April 13, 2020 CNA Daily News 2

Vatican City, Apr 13, 2020 / 06:30 am (CNA).- Pope Francis has urged Catholics to pray for women who are currently caring for children, aiding the elderly, or working in healthcare or law enforcement amid the coronavirus pandemic.

In an address livestreamed from the library of the Apostolic Palace April 13, he noted that women were the first to tell the disciples that Jesus had risen from the dead. 

“Today I would like to recall with you what many women do, even during this health crisis, to take care of others: women doctors, nurses, law enforcement officers and prison officers, employees of shops for basic necessities… and many mothers and sisters who find themselves locked in their homes with the whole family, with children, the elderly, the disabled,” he said.

Speaking immediately after he had recited the traditional Easter prayer, the Regina Coeli, he noted that the lockdown might place some women at greater risk of domestic violence.

“Sometimes they are at risk of being subjected to violence, due to a living situation in which they bear a burden that is far too heavy,” he said. “Let us pray for them, that the Lord may give them strength and that our communities may support them together with their families.”

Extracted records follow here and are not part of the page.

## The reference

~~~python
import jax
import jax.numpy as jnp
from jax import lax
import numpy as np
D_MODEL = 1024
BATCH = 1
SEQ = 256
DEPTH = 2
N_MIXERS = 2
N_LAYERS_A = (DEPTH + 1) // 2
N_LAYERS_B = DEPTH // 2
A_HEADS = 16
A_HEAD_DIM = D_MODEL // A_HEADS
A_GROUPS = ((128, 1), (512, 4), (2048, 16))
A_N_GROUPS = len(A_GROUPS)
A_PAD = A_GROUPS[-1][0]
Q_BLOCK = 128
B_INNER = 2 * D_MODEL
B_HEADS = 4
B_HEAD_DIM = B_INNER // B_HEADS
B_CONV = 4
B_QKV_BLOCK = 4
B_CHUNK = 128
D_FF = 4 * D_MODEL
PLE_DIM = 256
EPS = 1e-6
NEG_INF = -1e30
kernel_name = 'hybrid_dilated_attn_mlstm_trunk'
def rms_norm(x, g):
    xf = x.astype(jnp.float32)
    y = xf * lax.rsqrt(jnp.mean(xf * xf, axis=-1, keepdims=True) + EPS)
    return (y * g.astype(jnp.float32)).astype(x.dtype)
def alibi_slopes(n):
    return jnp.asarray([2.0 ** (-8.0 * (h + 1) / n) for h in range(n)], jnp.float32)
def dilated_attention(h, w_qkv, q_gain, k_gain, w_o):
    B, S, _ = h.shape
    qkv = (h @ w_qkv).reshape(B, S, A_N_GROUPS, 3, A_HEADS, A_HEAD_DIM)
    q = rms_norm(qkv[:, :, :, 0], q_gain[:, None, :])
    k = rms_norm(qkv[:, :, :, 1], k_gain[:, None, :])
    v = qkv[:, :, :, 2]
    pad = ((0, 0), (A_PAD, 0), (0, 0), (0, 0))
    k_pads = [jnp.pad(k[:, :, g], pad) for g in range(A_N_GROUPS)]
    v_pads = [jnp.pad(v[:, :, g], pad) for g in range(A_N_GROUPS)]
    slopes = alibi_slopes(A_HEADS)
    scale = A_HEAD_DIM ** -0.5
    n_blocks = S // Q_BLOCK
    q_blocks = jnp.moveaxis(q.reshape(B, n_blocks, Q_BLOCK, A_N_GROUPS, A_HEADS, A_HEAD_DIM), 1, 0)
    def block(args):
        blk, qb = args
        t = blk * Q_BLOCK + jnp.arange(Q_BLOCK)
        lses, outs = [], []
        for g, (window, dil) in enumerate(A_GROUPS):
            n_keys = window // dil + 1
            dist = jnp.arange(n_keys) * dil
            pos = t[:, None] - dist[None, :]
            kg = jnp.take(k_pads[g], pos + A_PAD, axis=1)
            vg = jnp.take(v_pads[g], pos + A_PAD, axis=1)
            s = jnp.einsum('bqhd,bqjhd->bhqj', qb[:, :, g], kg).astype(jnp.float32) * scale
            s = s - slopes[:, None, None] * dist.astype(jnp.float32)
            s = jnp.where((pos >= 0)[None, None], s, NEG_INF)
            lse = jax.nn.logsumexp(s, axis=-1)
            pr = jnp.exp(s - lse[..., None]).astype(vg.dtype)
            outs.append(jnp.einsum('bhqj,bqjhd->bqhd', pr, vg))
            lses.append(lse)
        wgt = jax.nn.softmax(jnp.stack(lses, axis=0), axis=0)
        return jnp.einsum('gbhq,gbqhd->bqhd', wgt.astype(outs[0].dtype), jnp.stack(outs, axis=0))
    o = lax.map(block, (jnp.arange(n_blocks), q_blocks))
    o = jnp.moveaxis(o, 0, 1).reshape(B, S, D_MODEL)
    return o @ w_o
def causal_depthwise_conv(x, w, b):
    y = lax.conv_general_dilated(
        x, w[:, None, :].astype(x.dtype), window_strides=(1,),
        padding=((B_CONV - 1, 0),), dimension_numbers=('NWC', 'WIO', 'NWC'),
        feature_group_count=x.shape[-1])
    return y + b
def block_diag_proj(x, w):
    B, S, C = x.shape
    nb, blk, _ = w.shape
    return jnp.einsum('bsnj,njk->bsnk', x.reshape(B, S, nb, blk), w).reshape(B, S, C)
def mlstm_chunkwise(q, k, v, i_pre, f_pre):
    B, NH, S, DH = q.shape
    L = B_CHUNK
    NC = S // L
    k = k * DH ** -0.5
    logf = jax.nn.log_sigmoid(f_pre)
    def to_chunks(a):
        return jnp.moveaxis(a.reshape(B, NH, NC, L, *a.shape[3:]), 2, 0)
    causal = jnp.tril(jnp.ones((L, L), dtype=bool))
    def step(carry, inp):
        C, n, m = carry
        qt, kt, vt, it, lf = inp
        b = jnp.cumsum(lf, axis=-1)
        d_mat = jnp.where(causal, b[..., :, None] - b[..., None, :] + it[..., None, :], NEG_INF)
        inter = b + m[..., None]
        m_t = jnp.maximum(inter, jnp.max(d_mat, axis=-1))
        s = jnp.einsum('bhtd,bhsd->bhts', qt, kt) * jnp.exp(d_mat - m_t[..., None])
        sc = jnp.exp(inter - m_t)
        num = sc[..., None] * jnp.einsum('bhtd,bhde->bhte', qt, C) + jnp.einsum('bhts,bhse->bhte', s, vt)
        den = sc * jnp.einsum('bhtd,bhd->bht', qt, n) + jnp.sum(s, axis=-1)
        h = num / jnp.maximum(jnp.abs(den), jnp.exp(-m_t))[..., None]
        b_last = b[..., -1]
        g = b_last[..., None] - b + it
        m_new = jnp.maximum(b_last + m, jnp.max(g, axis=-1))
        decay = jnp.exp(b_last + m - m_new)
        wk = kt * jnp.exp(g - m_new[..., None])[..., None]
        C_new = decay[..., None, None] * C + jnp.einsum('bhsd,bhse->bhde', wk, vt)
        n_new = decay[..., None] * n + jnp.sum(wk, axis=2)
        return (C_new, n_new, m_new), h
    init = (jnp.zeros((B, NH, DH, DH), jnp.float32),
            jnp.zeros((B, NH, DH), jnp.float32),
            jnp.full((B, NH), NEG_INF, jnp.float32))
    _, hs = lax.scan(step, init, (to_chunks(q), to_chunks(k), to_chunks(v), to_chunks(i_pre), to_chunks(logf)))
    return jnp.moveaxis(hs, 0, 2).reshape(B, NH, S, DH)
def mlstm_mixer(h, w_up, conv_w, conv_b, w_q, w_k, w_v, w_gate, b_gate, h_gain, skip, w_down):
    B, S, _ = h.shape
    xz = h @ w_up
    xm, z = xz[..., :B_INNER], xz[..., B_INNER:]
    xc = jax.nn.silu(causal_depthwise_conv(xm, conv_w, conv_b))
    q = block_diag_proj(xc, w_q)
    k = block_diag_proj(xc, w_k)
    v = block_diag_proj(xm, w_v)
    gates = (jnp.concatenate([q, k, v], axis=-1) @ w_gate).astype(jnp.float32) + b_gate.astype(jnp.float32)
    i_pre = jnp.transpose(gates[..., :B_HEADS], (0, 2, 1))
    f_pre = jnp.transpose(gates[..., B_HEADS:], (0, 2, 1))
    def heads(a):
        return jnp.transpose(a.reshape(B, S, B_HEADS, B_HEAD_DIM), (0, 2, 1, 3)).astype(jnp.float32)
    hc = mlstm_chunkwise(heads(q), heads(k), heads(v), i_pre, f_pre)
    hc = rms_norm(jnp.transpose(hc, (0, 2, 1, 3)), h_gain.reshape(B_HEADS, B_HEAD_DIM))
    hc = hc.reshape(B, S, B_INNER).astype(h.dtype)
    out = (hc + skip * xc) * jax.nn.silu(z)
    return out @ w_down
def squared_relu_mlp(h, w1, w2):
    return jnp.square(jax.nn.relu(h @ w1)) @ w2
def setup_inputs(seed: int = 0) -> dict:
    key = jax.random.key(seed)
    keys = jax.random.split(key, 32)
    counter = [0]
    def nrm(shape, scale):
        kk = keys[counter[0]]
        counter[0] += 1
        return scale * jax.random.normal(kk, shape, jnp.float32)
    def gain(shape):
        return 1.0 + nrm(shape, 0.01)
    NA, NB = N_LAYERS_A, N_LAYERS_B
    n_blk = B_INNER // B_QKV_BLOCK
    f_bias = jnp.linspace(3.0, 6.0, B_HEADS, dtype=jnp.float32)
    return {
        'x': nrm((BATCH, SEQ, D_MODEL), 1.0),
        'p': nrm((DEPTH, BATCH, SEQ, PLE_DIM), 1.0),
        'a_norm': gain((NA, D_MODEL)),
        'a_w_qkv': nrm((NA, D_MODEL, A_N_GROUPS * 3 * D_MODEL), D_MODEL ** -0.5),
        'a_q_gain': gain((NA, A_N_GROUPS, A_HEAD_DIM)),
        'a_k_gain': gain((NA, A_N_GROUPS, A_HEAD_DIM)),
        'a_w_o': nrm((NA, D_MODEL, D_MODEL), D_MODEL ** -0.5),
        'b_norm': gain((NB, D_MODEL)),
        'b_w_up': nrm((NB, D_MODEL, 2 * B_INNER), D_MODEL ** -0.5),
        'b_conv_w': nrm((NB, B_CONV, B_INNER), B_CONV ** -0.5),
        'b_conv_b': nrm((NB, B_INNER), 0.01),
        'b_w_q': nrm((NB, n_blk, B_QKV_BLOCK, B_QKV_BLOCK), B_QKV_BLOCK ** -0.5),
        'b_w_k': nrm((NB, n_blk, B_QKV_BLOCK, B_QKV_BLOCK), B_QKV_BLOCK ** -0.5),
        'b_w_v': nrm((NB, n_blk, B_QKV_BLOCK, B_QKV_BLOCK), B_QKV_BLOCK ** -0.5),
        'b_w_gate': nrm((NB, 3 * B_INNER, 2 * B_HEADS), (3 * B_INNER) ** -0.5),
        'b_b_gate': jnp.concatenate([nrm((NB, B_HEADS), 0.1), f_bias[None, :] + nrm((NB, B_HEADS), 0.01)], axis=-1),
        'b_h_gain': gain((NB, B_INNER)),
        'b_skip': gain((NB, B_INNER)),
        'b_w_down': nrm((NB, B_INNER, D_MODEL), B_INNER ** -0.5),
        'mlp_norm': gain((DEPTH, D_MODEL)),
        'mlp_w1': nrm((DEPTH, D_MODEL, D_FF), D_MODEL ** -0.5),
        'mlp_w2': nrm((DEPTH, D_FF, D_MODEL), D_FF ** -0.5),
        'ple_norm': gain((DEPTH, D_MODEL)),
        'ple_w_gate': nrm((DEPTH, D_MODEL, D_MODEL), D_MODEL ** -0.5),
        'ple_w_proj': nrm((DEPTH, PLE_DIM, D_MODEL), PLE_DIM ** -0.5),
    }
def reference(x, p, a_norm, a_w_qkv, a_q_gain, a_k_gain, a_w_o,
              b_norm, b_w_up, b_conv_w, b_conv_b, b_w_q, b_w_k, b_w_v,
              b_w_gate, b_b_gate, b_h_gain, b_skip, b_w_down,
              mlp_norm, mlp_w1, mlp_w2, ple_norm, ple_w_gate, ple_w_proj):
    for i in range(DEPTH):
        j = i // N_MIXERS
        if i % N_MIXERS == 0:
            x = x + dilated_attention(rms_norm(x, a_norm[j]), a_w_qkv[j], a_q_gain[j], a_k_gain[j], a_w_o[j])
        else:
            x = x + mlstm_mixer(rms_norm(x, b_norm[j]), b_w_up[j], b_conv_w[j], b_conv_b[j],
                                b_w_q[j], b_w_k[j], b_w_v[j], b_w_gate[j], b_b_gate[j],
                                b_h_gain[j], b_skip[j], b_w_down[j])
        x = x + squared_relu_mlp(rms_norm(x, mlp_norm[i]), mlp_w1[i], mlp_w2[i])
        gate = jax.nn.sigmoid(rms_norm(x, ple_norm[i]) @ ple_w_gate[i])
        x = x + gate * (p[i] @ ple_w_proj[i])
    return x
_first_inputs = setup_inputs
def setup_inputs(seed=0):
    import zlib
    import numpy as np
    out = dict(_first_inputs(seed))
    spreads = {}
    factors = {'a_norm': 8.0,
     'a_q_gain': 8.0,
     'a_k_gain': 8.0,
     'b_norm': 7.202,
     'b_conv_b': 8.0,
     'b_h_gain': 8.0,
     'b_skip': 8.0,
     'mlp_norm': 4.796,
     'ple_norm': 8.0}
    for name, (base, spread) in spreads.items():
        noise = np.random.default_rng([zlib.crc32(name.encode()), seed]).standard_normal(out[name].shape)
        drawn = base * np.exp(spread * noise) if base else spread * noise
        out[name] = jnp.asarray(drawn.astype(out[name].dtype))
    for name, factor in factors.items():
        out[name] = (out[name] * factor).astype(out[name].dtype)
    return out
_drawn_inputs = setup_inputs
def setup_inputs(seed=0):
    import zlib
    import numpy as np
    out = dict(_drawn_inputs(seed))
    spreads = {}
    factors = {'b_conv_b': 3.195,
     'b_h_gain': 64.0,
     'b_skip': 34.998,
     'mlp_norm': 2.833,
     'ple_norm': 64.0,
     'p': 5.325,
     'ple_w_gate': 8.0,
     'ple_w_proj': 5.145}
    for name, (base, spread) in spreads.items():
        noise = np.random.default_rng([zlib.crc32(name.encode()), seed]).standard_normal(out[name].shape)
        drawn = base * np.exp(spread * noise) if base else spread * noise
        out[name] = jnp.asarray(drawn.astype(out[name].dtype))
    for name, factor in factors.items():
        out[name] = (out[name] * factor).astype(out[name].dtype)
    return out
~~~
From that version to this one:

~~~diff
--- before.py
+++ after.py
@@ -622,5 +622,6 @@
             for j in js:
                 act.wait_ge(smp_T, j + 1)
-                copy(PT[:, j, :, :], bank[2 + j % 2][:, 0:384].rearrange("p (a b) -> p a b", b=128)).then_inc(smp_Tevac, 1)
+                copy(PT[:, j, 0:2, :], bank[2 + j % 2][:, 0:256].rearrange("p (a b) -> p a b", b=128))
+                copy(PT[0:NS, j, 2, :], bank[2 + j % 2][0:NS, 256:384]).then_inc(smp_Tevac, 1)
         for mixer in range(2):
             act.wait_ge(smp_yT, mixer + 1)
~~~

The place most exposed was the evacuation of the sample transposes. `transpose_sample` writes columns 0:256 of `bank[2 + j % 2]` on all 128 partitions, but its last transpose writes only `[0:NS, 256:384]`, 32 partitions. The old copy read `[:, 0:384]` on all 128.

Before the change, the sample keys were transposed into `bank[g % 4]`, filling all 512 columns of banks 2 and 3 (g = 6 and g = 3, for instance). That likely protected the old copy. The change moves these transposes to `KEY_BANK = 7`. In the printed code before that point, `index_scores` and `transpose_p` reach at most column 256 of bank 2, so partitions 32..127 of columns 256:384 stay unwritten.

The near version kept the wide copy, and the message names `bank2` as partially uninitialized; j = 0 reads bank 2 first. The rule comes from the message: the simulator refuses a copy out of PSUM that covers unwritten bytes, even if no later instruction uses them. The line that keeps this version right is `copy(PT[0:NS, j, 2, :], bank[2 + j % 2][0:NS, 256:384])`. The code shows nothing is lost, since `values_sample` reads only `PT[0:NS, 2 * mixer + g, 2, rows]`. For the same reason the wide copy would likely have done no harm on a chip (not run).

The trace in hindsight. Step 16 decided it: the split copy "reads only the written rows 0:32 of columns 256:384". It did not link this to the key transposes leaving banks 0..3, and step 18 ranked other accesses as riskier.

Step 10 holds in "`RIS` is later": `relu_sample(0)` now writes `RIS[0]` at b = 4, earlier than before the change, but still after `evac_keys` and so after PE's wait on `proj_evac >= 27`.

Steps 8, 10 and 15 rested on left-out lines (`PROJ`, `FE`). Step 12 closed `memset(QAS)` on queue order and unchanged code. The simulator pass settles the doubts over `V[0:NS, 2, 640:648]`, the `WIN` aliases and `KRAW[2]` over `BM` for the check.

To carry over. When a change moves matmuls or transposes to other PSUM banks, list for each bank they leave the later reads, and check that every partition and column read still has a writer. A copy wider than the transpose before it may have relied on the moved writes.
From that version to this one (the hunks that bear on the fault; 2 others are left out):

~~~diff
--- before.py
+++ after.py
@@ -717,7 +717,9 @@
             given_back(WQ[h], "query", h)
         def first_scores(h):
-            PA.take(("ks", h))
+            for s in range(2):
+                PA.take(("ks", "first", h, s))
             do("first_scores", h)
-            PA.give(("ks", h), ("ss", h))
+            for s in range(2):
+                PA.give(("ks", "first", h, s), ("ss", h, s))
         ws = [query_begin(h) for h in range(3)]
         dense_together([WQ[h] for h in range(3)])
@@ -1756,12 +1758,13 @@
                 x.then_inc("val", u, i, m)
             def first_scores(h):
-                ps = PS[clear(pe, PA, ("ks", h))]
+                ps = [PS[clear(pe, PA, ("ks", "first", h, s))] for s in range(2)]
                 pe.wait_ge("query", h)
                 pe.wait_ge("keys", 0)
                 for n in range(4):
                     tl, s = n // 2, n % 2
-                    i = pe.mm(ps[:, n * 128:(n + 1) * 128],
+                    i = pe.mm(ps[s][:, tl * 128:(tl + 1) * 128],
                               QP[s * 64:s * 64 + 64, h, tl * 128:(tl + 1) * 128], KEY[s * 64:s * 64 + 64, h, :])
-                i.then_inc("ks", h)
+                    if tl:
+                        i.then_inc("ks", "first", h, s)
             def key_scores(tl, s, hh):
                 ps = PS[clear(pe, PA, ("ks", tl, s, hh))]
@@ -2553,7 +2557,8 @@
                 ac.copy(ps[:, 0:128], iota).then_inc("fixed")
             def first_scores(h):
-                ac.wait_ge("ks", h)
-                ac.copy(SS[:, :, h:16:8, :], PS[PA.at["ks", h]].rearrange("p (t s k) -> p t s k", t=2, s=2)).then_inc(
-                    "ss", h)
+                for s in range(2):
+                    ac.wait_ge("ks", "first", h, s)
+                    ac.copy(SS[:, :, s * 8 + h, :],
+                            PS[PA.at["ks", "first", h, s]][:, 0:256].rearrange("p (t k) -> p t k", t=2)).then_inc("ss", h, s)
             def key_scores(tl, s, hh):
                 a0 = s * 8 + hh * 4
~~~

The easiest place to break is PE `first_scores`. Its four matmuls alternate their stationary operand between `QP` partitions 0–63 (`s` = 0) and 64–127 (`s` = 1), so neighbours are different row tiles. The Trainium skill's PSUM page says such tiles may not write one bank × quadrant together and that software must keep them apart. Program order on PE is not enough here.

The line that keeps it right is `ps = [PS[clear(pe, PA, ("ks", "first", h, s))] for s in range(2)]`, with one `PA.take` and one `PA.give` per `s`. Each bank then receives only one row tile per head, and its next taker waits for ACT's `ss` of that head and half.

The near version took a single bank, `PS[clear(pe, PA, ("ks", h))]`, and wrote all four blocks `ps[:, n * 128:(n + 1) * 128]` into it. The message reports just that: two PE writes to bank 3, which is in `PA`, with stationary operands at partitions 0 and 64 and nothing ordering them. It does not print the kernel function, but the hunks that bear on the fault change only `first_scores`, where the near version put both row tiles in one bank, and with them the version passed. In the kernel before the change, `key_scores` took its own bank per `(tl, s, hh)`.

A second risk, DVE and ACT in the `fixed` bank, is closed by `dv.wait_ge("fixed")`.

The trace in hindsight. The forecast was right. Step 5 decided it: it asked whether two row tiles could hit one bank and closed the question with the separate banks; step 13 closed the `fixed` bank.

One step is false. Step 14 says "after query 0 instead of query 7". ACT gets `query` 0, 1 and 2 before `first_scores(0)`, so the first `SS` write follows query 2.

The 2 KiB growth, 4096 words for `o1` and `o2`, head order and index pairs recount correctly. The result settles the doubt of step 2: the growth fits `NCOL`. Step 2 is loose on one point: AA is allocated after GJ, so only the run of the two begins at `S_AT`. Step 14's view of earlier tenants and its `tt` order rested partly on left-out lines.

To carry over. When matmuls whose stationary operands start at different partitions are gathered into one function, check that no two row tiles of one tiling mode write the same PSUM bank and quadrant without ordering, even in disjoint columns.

In remarks before the Regina Coeli, the pope recalled that today is known in Italy as Lunedì dell’Angelo (Monday of the Angel, also known as Pasquetta), when “the joyful proclamation of Christ’s Resurrection resounds”.

Standing beneath Pietro Perugino’s painting of the Resurrection, he said: “If Christ is risen, it is possible to look with confidence at every event of our existence, even the most difficult ones, full of anguish and uncertainty. This is the Paschal message that we are called to proclaim, with words and above all with the witness of life.” 

“May this joyful news resound in our homes and in our hearts: ‘Christ, my hope, is risen!’ (Easter Sequence). This certainty strengthens the faith of every baptized person and encourages especially those who are facing greater suffering and difficulties.” 

“May the Virgin Mary, silent witness of the death and resurrection of her Son Jesus, help us to believe strongly in this mystery of salvation which, welcomed with faith, can change our lives.”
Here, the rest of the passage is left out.